» Description of the task:
Gather every line in the records below that contains the word "were".

» Data supplied:
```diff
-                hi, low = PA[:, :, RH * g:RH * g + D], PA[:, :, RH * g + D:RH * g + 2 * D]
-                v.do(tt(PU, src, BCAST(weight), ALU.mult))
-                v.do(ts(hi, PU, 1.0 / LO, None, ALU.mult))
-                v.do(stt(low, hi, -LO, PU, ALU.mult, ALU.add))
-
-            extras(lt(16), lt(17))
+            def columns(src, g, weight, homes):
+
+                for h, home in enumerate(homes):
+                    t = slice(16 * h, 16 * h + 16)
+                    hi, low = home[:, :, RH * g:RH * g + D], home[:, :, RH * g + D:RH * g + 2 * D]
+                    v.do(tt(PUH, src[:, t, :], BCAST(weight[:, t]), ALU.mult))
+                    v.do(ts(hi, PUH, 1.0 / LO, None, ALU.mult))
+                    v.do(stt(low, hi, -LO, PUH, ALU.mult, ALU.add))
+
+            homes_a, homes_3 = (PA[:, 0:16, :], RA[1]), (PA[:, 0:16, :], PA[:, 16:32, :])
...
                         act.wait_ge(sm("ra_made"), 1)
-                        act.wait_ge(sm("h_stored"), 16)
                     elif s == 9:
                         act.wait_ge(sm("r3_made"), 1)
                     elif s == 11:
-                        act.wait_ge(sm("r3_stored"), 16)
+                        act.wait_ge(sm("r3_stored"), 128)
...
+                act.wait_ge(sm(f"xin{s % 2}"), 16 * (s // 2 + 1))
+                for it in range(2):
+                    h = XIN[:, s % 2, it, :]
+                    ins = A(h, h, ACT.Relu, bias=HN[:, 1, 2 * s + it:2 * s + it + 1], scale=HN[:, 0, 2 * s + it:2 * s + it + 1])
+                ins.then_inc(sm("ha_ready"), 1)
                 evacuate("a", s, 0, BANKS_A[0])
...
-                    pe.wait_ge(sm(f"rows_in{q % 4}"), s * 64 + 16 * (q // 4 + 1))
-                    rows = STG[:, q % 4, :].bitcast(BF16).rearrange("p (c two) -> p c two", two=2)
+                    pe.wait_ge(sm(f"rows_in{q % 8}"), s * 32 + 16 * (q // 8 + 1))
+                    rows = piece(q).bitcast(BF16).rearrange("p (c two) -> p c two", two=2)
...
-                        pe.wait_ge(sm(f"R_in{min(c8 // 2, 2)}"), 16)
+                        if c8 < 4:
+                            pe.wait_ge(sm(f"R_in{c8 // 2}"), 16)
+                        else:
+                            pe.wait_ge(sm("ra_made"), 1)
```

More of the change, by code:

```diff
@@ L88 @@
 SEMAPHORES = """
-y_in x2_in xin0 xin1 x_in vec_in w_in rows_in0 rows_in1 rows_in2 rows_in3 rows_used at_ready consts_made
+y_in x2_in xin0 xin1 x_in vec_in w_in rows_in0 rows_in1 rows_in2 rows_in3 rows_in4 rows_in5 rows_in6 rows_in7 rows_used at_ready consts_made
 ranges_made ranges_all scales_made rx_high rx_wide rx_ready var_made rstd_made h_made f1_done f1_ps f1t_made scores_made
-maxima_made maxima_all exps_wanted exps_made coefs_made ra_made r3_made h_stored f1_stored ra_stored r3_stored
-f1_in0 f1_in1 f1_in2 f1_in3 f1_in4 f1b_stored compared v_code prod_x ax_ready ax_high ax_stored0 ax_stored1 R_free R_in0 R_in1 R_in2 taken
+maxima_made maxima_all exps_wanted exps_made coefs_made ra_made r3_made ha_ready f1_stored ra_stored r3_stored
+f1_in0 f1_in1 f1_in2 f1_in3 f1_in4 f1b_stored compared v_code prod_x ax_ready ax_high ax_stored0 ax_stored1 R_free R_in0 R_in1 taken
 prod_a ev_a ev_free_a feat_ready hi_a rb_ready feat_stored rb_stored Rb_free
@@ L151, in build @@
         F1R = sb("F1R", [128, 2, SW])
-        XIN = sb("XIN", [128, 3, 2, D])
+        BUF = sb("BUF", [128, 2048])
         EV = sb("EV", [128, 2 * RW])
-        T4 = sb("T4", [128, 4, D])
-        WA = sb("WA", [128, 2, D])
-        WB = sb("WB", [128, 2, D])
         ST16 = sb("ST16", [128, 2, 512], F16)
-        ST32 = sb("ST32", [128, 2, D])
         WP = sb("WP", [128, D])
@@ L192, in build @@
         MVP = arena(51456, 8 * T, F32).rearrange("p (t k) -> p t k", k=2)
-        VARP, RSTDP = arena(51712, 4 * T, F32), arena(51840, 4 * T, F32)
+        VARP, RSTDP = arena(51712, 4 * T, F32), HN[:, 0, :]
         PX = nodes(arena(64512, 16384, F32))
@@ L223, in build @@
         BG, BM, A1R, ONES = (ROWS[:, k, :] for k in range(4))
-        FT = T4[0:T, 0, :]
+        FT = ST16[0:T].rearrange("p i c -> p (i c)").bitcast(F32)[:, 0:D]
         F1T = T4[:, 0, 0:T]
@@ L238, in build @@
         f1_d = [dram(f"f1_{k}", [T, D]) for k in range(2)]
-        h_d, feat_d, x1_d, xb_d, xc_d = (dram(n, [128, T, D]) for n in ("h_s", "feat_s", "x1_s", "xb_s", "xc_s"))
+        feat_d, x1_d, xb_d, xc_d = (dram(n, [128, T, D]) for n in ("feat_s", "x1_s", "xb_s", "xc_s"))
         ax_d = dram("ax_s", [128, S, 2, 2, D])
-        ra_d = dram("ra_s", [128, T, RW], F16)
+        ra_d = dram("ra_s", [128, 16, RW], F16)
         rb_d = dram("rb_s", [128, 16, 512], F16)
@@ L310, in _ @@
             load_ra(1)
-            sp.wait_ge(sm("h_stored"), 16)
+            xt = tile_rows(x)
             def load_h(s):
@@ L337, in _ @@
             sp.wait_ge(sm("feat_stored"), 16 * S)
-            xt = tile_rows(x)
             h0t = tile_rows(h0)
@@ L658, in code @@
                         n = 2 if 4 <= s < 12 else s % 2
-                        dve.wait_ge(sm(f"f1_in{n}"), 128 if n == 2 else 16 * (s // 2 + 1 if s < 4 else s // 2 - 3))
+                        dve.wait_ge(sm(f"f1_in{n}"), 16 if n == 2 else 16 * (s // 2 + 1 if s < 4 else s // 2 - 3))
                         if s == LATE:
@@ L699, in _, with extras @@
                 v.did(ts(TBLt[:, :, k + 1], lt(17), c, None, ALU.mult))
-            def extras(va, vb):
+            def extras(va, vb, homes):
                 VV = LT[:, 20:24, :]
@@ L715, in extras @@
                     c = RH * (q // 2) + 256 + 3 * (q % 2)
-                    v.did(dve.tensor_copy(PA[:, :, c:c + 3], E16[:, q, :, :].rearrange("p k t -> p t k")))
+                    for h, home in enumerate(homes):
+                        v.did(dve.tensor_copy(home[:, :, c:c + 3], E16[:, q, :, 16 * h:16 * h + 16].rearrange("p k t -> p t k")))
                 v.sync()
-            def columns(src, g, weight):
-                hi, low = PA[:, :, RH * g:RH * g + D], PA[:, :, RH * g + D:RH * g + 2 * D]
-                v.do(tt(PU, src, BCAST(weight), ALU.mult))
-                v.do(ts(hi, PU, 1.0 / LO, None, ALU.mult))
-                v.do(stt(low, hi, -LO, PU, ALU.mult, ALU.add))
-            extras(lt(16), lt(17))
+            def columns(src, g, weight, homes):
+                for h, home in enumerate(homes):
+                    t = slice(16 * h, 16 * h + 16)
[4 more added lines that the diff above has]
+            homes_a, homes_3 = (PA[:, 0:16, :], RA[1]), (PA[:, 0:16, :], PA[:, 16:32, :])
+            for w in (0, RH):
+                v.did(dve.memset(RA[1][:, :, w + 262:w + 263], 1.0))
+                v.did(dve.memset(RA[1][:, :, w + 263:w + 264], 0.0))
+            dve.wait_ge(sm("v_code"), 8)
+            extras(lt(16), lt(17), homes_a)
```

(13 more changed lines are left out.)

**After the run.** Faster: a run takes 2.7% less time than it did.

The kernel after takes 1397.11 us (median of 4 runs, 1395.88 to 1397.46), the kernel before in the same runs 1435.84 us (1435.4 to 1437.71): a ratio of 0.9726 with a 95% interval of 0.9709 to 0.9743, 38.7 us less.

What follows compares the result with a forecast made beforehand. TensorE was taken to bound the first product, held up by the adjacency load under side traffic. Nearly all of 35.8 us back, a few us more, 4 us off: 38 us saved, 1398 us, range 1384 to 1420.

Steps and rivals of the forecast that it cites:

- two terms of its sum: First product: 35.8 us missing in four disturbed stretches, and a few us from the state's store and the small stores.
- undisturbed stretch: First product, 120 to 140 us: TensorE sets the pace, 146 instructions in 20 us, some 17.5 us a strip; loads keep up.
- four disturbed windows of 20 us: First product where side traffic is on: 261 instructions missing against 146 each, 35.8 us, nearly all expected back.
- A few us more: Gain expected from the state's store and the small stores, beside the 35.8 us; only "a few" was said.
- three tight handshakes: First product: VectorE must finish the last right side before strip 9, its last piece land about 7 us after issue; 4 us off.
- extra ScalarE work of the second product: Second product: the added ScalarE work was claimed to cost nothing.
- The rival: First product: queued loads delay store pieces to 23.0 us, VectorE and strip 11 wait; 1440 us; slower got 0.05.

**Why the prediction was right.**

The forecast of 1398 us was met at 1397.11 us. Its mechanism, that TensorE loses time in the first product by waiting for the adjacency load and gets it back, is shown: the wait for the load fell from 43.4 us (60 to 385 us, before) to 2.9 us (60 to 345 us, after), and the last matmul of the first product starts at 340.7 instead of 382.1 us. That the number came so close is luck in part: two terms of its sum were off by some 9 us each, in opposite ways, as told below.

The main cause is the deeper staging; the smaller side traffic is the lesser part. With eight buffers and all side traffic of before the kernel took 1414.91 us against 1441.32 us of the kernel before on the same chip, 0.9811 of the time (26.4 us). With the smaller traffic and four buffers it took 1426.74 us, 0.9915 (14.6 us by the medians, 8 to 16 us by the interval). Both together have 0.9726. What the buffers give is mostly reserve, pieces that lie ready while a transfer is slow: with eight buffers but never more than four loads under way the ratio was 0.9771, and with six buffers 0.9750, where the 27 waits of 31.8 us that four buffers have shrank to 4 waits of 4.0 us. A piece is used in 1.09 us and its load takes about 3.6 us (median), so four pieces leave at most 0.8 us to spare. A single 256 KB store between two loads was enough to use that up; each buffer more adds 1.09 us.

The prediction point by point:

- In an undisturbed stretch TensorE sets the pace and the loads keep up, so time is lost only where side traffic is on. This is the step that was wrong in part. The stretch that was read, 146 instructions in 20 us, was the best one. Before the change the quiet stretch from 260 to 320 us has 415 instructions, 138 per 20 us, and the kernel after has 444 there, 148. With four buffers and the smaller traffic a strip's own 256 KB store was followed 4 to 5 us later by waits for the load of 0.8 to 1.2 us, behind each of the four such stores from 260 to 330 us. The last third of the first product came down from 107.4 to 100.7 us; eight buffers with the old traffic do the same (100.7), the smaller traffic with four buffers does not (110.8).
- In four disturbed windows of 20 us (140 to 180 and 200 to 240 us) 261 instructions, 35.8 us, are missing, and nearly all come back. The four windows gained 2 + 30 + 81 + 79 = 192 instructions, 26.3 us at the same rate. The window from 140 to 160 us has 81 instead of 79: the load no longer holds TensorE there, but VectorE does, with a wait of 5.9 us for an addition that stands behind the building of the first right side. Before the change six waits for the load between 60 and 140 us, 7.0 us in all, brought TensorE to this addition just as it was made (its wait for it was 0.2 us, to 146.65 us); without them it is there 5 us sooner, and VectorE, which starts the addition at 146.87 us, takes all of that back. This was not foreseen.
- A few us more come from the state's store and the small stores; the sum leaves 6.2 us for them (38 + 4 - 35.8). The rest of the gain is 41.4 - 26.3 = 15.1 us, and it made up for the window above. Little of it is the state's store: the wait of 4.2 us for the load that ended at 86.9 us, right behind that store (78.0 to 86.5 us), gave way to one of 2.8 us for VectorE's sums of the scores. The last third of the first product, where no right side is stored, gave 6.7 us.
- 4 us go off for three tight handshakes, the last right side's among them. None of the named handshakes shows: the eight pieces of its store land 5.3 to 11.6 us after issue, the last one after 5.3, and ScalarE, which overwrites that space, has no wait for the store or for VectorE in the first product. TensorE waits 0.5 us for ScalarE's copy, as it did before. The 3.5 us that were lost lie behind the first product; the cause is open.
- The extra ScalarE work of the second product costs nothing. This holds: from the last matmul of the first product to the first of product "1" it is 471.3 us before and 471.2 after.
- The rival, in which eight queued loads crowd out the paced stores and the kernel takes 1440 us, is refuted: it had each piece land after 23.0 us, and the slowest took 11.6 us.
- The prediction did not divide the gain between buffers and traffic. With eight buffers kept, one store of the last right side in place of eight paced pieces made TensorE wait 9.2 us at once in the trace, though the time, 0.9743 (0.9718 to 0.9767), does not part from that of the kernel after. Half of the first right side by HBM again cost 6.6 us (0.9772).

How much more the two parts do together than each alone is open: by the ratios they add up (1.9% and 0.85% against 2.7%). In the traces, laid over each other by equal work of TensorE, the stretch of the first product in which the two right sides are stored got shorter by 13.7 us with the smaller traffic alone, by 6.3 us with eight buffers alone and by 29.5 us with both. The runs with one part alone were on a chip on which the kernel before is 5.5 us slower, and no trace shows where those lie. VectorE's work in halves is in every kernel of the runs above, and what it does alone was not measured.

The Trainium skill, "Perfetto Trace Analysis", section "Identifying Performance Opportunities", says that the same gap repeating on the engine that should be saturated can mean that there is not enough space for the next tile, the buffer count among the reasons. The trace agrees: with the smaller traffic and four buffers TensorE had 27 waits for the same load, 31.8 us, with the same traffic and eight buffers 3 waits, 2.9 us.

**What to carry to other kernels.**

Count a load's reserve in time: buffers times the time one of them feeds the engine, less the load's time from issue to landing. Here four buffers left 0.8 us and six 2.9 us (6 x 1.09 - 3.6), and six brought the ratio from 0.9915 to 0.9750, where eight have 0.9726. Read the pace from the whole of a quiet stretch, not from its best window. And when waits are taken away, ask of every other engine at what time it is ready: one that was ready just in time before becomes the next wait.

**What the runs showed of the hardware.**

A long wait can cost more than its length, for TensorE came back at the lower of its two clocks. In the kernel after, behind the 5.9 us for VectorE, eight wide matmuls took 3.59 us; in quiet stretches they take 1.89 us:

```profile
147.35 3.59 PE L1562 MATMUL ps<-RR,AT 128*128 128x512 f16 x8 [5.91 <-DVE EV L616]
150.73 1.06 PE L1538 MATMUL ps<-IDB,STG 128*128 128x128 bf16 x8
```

---

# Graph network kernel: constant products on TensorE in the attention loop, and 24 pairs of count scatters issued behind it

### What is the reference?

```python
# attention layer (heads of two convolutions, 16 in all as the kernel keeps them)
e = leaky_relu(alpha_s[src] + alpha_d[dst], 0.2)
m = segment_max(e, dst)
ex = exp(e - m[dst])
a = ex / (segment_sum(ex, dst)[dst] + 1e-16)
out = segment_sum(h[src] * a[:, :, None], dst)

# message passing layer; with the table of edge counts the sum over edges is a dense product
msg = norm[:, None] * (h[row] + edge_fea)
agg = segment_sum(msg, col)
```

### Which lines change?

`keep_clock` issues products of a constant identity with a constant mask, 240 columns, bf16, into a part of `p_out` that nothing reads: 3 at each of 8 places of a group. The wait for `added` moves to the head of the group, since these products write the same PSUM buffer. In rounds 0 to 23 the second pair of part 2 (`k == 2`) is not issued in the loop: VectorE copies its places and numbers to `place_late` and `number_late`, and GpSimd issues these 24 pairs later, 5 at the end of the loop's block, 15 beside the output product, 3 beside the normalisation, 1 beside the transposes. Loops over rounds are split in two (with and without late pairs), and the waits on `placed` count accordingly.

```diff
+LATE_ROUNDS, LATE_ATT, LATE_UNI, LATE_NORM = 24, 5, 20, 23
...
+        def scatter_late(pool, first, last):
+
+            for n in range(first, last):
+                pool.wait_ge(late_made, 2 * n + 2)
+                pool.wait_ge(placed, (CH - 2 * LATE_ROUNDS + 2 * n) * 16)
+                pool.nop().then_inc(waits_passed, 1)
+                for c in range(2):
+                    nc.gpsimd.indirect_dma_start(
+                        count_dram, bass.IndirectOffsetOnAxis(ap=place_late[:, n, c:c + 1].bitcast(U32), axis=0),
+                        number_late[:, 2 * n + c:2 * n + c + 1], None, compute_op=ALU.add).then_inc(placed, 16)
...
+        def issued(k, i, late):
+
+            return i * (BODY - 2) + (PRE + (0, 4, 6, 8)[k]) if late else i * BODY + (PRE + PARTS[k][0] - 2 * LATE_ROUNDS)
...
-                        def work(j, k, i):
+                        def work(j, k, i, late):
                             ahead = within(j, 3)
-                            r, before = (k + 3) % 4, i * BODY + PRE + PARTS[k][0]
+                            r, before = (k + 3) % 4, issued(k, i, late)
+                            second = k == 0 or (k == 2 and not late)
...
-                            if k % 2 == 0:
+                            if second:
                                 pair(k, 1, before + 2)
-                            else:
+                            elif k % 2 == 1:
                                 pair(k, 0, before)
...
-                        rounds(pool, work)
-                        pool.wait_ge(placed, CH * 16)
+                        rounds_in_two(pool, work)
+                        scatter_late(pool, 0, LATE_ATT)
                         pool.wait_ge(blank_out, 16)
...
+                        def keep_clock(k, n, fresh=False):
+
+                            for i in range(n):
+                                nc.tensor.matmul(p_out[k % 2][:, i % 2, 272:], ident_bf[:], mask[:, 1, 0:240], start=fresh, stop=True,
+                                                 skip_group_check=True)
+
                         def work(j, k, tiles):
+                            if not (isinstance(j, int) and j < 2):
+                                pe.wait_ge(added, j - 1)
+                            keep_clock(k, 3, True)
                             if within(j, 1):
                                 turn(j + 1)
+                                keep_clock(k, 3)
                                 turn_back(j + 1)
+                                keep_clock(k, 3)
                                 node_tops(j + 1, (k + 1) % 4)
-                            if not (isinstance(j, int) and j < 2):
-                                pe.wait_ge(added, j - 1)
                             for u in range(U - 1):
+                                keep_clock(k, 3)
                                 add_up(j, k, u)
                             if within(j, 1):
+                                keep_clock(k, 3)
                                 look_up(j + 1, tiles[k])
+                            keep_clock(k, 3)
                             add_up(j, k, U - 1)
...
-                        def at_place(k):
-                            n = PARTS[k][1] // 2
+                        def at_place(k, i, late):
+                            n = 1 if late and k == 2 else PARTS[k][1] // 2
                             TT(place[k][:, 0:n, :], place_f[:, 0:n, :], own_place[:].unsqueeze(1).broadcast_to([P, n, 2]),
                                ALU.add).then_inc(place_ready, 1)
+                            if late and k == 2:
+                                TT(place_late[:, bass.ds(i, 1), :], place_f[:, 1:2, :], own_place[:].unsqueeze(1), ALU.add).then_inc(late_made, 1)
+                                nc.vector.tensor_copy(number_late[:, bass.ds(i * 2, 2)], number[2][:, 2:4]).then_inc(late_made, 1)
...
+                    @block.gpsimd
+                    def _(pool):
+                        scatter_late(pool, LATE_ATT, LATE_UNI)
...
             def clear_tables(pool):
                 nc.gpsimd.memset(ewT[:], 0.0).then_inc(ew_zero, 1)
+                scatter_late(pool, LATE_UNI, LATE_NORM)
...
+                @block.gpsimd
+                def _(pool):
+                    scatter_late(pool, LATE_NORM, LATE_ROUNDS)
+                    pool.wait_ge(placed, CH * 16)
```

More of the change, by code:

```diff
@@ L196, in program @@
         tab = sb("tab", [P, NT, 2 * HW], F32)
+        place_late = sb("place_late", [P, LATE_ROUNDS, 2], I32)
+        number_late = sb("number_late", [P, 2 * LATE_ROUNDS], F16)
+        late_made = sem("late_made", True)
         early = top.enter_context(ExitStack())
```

» Response:
The forecast of 1398 us was met at 1397.11 us. Its mechanism, that TensorE loses time in the first product by waiting for the adjacency load and gets it back, is shown: the wait for the load fell from 43.4 us (60 to 385 us, before) to 2.9 us (60 to 345 us, after), and the last matmul of the first product starts at 340.7 instead of 382.1 us. That the number came so close is luck in part: two terms of its sum were off by some 9 us each, in opposite ways, as told below.
- 4 us go off for three tight handshakes, the last right side's among them. None of the named handshakes shows: the eight pieces of its store land 5.3 to 11.6 us after issue, the last one after 5.3, and ScalarE, which overwrites that space, has no wait for the store or for VectorE in the first product. TensorE waits 0.5 us for ScalarE's copy, as it did before. The 3.5 us that were lost lie behind the first product; the cause is open.
How much more the two parts do together than each alone is open: by the ratios they add up (1.9% and 0.85% against 2.7%). In the traces, laid over each other by equal work of TensorE, the stretch of the first product in which the two right sides are stored got shorter by 13.7 us with the smaller traffic alone, by 6.3 us with eight buffers alone and by 29.5 us with both. The runs with one part alone were on a chip on which the kernel before is 5.5 us slower, and no trace shows where those lie. VectorE's work in halves is in every kernel of the runs above, and what it does alone was not measured.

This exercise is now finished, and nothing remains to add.